Reading off the spectrum

Once you have the Schur decomposition A = U R U*, the eigenvalues are simply the diagonal of R. The unitary U means the change of basis is numerically stable — no inversion of an ill-conditioned matrix — which is why Schur form, not Jordan form, is what real eigenvalue algorithms actually compute.

The payoff: from one operator to a commuting family

The flag idea scales beautifully. If several operators commute, they share a common invariant subspace at every rung, so they can be brought to upper-triangular form in the same basis at once. This is simultaneous triangularization, and it is the linear-algebra skeleton of Lie theory.

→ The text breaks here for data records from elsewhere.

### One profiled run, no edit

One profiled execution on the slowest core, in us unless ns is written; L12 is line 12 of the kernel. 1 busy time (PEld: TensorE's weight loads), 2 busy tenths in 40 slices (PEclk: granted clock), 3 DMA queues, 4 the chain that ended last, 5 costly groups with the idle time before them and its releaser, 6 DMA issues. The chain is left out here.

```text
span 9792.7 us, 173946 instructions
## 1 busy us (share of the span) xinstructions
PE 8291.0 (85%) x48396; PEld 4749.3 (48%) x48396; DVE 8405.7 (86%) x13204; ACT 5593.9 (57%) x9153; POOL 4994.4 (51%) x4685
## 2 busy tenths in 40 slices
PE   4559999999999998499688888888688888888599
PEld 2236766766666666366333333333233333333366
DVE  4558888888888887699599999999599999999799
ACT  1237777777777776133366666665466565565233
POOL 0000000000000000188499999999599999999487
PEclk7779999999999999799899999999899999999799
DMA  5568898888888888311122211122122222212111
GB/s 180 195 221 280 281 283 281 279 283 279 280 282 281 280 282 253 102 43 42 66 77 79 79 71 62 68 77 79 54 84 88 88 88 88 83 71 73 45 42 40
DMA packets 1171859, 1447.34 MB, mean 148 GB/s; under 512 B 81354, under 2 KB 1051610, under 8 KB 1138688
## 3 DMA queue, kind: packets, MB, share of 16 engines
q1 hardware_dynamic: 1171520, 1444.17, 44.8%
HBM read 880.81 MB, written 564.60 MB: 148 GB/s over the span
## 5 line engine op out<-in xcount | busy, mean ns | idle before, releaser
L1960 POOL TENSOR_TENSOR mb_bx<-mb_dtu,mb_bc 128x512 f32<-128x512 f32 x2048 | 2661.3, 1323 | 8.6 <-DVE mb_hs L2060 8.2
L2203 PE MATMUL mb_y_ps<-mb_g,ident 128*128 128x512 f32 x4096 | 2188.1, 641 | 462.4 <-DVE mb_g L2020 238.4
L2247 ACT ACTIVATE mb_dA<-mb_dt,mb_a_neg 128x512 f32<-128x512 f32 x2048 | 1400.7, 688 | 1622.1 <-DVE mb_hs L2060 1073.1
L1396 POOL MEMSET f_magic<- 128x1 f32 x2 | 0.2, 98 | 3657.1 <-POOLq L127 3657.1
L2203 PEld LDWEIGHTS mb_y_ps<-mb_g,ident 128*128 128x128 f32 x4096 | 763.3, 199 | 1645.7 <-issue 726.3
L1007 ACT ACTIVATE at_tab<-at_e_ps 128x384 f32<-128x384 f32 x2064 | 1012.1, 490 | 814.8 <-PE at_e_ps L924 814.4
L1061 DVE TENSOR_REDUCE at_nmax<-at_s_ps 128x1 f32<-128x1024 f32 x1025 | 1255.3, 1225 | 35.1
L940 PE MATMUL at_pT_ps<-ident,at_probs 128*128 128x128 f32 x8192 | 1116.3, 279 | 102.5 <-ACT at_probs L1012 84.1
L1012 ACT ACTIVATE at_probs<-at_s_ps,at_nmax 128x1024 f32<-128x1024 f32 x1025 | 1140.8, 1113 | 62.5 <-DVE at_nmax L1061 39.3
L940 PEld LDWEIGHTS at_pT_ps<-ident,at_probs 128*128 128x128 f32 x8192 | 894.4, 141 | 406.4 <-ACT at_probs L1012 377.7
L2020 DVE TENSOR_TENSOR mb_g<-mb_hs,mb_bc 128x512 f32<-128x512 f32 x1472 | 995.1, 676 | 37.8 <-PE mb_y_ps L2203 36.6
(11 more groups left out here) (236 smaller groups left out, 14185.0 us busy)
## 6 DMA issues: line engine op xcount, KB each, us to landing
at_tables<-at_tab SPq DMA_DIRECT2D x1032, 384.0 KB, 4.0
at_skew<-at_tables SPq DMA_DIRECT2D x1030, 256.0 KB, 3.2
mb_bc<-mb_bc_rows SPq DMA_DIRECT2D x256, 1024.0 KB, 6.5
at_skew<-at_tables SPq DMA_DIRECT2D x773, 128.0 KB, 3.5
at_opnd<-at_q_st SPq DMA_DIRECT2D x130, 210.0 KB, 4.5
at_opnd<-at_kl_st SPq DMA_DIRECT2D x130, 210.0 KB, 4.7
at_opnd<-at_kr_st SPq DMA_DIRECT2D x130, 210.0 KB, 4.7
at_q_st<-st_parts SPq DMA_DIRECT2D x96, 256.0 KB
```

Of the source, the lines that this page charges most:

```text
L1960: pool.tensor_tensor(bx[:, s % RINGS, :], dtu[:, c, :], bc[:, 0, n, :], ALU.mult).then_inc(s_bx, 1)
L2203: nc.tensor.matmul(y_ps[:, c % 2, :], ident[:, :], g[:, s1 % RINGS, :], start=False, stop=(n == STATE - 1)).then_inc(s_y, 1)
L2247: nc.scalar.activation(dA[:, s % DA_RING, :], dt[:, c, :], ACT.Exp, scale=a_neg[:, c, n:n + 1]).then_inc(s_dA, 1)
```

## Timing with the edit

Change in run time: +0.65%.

Step back and see the arc of the whole track. We began with a single eigenline, generalized it to invariant subspaces, discovered that complements can fail, repaired the gap with generalized eigenvectors and the primary decomposition, and arrived at a universal structure theorem: over C every operator triangularizes, every commuting family triangularizes together, and the diagonal always shows you the spectrum. Even when an operator refuses to be diagonal, the block-triangular form tames it — that is the bridge from raw eigentheory to the canonical forms ahead.